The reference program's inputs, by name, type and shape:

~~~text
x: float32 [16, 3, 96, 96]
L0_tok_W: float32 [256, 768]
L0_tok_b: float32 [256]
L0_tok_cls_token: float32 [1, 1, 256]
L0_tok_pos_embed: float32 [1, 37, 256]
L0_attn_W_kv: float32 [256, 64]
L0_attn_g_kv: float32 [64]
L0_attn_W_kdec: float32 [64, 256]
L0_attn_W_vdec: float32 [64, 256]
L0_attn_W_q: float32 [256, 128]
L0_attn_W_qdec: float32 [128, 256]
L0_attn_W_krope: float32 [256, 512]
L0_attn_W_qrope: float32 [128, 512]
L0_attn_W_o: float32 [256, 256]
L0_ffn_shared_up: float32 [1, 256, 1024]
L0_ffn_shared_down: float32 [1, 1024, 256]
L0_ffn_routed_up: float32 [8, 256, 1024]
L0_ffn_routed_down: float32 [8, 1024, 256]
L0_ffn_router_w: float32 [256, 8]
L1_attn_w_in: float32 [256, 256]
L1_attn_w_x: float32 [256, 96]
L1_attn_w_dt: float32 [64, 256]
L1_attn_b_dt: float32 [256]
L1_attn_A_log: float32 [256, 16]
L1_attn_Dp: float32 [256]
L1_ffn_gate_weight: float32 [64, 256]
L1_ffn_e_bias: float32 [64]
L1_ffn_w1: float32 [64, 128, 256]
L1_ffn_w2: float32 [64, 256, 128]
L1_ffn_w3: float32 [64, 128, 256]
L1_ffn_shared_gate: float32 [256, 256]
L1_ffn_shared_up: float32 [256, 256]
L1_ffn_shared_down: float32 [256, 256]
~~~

****************************************

Task brief -> Given the records above, restate word for word only the lines starting at the one with "L0_attn_W_krope: float32 [256, 512]" and ending at the one with "L1_ffn_w1: float32 [64, 128, 256]".

Answer for this exercise ->
L0_attn_W_krope: float32 [256, 512]
L0_attn_W_qrope: float32 [128, 512]
L0_attn_W_o: float32 [256, 256]
L0_ffn_shared_up: float32 [1, 256, 1024]
L0_ffn_shared_down: float32 [1, 1024, 256]
L0_ffn_routed_up: float32 [8, 256, 1024]
L0_ffn_routed_down: float32 [8, 1024, 256]
L0_ffn_router_w: float32 [256, 8]
L1_attn_w_in: float32 [256, 256]
L1_attn_w_x: float32 [256, 96]
L1_attn_w_dt: float32 [64, 256]
L1_attn_b_dt: float32 [256]
L1_attn_A_log: float32 [256, 16]
L1_attn_Dp: float32 [256]
L1_ffn_gate_weight: float32 [64, 256]
L1_ffn_e_bias: float32 [64]
L1_ffn_w1: float32 [64, 128, 256]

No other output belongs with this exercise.